> [Work required]: A single number is the whole answer: the count of lines in these entries that hold "below".

> [Material provided]:
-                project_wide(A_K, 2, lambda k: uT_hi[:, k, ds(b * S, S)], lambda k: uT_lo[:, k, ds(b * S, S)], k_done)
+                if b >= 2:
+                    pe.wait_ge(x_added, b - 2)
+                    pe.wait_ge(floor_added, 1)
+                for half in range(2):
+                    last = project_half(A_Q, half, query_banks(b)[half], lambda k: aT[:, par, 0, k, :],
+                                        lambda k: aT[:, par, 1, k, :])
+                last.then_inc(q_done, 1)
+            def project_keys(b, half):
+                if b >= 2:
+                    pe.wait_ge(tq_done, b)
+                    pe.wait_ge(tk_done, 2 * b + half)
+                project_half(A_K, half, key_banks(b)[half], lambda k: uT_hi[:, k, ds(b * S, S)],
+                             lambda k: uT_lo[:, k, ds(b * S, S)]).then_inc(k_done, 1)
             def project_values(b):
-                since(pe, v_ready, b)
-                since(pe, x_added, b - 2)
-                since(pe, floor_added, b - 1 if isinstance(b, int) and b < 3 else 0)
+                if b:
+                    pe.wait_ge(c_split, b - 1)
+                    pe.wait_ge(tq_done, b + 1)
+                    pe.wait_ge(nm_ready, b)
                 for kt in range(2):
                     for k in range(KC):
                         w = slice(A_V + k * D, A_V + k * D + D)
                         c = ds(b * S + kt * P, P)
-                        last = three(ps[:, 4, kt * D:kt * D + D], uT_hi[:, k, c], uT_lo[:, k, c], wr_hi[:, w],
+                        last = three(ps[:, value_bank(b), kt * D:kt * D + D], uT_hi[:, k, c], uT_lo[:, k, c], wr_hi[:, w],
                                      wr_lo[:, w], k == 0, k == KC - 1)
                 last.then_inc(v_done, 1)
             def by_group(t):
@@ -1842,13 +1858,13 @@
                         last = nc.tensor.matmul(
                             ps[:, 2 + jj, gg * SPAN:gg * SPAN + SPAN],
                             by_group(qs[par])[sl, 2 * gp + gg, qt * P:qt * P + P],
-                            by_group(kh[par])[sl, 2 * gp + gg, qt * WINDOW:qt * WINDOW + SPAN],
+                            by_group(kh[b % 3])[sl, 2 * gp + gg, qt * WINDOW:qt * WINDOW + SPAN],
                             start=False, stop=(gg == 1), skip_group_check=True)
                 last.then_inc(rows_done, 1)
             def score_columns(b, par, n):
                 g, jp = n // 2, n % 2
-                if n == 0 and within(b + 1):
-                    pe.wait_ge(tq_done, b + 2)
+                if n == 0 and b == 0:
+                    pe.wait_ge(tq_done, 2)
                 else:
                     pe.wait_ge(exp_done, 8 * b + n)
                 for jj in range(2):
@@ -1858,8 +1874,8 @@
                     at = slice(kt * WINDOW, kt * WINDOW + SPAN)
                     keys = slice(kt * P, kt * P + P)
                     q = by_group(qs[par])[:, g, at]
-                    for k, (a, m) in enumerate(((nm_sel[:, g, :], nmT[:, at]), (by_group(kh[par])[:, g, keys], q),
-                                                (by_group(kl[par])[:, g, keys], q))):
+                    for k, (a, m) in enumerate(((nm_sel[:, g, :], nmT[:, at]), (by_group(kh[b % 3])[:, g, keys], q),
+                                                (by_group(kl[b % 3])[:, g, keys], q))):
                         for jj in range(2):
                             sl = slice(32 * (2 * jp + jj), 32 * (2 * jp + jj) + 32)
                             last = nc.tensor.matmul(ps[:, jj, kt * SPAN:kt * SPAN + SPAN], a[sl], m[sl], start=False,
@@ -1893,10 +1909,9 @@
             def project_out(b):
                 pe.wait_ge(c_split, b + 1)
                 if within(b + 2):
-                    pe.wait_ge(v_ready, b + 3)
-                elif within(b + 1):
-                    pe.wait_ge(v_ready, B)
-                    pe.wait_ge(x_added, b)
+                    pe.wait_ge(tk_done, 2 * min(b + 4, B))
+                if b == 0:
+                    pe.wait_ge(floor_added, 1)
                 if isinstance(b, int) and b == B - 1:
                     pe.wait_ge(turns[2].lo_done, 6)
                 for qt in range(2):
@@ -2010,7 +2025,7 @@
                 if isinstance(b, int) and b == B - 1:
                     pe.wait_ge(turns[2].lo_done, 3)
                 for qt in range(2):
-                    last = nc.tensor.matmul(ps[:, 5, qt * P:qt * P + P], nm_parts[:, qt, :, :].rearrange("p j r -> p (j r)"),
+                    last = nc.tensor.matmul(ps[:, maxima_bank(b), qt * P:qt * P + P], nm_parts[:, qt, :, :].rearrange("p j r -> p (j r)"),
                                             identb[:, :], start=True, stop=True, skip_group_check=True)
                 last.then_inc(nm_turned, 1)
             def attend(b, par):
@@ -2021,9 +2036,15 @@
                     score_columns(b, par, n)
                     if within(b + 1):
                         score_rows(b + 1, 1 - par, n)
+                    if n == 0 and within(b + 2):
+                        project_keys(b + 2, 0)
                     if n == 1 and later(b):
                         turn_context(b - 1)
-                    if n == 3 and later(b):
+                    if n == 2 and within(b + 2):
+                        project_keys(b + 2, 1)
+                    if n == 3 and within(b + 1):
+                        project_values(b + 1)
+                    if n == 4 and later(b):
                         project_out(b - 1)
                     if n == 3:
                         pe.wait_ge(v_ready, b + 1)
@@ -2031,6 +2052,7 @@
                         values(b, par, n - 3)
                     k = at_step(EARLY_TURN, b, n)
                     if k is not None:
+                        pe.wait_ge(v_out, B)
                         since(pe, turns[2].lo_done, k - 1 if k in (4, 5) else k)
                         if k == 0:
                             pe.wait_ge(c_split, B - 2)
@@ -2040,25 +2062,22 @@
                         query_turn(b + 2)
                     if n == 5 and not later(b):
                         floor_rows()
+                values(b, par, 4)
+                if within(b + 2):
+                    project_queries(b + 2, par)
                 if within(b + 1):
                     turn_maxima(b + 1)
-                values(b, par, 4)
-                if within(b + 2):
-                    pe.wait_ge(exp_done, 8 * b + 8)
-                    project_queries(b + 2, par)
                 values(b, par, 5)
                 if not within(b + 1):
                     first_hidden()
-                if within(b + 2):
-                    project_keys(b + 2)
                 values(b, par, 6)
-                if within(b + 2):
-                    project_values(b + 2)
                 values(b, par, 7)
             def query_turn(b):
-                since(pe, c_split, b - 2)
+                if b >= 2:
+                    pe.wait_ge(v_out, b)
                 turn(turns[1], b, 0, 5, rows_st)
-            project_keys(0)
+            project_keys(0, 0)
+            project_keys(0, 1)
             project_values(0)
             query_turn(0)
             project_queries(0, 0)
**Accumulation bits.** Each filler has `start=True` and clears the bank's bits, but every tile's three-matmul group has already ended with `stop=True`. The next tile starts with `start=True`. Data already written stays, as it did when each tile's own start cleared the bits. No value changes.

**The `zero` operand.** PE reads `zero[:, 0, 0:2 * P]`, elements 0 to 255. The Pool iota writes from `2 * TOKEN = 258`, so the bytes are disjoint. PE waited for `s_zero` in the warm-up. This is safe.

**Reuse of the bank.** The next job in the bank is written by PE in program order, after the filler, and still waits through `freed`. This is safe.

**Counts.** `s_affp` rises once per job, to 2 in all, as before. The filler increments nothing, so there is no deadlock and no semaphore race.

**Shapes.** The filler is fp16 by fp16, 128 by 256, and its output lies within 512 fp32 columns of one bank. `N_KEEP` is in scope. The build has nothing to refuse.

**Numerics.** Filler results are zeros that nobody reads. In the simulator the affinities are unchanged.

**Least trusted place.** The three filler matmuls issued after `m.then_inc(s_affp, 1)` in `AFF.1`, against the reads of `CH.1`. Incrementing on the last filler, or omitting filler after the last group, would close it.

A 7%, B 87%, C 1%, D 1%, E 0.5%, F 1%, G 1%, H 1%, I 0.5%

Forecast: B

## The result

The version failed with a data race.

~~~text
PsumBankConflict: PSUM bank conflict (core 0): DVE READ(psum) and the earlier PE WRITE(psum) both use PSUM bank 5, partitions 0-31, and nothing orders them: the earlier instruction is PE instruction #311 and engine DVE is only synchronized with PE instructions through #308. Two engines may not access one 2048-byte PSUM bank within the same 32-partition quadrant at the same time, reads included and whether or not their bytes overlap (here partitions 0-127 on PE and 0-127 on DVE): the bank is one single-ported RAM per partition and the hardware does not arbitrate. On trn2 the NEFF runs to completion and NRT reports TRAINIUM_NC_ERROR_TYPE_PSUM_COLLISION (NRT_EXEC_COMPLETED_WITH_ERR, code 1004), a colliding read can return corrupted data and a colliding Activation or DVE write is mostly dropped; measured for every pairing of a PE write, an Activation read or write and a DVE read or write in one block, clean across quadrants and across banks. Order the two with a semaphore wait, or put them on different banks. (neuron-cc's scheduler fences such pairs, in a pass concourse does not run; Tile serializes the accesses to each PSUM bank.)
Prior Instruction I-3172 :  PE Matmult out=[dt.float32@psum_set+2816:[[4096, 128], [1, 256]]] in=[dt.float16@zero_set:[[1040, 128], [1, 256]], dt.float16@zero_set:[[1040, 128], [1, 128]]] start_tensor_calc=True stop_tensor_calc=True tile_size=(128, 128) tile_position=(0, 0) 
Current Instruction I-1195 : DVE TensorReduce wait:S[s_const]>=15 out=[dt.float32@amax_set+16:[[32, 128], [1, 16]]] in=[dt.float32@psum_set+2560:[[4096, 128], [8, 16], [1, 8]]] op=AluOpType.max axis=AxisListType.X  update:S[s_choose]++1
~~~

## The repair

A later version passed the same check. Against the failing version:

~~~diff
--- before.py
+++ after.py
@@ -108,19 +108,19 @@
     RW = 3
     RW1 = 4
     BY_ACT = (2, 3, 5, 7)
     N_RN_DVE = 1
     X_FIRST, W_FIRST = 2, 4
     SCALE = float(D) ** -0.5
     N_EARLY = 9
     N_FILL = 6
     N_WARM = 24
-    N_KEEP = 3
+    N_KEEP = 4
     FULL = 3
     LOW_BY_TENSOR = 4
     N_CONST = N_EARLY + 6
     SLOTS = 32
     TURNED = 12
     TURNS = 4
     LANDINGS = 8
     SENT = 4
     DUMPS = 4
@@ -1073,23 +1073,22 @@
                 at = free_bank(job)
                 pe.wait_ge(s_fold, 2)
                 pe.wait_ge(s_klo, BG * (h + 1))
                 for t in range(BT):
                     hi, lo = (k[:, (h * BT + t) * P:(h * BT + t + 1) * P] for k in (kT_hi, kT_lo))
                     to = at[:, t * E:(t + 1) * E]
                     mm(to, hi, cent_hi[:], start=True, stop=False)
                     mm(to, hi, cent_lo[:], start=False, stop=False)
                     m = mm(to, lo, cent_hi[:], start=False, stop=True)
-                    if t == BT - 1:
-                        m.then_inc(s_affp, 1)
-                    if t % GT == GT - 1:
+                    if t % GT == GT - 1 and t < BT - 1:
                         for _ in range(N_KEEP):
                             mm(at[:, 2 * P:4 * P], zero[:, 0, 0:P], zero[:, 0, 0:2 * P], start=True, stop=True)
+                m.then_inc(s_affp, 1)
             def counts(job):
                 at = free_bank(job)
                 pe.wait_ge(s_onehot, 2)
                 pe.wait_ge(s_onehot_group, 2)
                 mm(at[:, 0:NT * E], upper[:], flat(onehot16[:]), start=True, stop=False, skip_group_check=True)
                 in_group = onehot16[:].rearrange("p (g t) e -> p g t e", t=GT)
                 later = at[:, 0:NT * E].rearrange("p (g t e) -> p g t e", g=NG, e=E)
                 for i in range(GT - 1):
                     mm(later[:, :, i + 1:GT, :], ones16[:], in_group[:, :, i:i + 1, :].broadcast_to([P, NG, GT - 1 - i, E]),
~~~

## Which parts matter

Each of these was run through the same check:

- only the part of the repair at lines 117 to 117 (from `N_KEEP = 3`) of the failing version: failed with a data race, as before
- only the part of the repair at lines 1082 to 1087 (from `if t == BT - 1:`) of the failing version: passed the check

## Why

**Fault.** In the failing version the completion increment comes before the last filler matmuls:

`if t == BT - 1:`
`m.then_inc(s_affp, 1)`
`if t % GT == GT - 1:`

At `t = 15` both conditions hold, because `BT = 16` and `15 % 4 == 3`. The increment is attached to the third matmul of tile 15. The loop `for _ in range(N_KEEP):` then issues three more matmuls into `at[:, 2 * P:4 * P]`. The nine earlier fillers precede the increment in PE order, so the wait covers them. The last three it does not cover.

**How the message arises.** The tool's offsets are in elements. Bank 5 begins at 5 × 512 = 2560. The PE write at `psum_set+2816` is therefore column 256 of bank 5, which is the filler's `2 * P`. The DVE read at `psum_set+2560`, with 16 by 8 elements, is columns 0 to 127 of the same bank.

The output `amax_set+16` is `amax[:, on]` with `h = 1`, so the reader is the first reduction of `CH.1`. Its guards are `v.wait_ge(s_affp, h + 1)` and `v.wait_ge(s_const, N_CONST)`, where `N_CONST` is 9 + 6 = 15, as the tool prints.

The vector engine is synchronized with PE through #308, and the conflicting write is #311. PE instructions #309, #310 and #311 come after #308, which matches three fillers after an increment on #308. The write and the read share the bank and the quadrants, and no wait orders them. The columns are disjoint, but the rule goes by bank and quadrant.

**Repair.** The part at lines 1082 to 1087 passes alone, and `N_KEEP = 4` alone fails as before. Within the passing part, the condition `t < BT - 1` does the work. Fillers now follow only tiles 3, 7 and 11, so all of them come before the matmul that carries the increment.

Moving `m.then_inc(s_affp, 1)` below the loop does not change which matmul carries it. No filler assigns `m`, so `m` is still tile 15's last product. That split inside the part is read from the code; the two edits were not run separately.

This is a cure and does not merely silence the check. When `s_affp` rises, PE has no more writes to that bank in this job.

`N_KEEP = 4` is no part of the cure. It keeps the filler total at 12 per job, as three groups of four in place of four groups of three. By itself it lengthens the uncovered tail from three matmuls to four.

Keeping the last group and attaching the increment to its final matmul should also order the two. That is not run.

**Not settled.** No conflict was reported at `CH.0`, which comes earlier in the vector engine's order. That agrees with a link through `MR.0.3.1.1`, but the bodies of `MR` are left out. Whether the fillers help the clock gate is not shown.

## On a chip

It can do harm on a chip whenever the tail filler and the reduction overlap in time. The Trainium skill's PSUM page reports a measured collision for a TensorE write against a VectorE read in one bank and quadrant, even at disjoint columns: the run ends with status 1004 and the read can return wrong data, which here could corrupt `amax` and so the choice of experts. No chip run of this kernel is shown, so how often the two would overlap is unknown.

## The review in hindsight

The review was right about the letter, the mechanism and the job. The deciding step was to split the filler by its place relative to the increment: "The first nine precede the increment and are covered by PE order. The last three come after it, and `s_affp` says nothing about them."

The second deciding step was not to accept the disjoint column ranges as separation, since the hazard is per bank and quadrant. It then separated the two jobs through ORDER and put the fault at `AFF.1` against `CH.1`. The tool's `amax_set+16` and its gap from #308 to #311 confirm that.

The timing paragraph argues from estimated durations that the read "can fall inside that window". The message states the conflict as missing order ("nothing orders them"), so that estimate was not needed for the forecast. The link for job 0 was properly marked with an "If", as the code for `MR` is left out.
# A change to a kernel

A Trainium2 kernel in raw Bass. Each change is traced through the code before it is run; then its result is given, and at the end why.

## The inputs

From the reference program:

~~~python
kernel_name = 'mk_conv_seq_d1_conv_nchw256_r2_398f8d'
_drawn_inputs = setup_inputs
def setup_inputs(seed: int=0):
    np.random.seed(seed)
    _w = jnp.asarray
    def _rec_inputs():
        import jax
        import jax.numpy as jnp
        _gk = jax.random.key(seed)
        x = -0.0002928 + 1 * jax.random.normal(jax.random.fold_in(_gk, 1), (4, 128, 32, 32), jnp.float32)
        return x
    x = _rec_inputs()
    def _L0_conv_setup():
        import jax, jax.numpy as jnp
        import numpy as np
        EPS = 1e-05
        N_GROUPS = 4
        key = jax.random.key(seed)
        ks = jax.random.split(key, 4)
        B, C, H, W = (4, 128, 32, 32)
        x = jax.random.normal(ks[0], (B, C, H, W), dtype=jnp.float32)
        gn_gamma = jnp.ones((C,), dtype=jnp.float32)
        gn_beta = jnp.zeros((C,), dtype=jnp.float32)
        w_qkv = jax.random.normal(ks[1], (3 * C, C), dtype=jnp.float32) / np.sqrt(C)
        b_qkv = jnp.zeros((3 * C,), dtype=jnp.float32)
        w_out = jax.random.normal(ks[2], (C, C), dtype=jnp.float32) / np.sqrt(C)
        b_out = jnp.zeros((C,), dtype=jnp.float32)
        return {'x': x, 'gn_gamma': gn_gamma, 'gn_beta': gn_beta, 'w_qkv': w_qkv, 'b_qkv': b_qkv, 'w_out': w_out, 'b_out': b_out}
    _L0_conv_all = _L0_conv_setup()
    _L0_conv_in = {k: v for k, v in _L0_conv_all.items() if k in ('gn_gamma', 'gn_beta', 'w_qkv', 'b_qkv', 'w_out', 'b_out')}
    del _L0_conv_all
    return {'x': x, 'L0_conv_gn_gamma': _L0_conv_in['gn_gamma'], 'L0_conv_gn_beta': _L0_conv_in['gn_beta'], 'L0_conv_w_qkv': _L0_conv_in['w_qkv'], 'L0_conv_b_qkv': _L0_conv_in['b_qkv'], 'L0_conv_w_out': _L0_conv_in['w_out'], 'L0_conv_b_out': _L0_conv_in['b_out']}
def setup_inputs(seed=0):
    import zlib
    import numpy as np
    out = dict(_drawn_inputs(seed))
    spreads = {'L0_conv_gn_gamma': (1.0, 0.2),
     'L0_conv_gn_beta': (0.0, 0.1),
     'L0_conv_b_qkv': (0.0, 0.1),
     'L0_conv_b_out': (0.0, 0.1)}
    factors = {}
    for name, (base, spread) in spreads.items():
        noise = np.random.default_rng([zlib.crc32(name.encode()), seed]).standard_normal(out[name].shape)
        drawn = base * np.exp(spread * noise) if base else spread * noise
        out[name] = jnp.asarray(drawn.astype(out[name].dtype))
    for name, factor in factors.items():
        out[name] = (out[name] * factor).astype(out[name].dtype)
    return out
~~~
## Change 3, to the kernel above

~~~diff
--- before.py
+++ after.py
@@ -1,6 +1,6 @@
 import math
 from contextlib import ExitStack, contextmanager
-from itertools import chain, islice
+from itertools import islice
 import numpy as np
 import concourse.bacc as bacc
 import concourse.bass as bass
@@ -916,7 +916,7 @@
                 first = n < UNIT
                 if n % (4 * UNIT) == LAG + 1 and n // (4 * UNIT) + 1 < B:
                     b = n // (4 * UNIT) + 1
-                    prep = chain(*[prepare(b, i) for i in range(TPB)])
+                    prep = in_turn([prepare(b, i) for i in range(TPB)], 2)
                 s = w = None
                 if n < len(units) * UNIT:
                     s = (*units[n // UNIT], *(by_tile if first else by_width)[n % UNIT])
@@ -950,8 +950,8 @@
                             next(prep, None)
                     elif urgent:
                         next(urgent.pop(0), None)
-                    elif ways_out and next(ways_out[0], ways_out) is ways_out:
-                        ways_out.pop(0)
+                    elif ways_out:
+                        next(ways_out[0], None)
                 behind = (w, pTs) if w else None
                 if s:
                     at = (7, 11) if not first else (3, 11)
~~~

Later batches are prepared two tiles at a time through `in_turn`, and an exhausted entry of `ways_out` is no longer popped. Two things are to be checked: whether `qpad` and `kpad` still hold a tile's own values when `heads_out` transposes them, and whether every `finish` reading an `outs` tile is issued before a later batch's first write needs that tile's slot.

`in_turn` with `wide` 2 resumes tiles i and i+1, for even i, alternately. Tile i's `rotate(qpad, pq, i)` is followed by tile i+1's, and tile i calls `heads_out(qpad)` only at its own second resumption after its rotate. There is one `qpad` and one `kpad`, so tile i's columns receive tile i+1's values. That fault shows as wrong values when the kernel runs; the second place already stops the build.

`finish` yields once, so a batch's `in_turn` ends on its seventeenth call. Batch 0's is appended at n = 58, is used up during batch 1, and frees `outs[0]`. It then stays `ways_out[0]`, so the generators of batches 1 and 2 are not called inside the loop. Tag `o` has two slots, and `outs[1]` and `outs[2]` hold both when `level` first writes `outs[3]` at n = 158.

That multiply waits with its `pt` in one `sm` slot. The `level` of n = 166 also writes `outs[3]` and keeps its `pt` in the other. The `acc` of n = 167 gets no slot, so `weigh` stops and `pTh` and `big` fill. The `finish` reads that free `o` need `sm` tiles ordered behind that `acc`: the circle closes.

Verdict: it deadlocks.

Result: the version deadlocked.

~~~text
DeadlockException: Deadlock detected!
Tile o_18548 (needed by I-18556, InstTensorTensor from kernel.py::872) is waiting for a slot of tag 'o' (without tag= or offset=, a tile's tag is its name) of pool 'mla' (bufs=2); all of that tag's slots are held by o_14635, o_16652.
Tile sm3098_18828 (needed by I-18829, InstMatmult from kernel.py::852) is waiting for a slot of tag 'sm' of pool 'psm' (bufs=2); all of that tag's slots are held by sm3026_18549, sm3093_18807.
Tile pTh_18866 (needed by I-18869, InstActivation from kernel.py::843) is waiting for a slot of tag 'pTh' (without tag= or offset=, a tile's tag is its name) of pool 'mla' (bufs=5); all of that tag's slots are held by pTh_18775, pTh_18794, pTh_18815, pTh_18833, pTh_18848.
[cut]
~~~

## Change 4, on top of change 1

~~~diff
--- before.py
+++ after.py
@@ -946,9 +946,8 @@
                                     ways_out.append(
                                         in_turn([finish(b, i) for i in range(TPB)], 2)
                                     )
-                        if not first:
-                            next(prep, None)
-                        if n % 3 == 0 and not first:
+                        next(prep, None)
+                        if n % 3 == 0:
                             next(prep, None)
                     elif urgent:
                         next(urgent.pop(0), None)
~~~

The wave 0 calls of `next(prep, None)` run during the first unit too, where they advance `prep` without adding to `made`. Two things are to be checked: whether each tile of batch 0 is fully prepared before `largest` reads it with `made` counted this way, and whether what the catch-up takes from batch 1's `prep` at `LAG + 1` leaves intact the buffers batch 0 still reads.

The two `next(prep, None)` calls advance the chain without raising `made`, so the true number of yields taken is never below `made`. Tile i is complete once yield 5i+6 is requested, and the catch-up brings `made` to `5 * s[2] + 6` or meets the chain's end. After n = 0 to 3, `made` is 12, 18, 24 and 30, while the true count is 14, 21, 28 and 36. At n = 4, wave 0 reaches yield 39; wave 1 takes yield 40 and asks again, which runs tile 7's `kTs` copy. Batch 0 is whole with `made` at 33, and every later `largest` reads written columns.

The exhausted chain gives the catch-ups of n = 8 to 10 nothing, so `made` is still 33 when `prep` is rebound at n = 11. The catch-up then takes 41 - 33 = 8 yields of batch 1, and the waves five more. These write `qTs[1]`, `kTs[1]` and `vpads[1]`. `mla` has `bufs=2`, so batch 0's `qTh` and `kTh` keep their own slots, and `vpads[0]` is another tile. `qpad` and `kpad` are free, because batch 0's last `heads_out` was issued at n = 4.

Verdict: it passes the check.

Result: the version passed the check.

> [Answer]: 2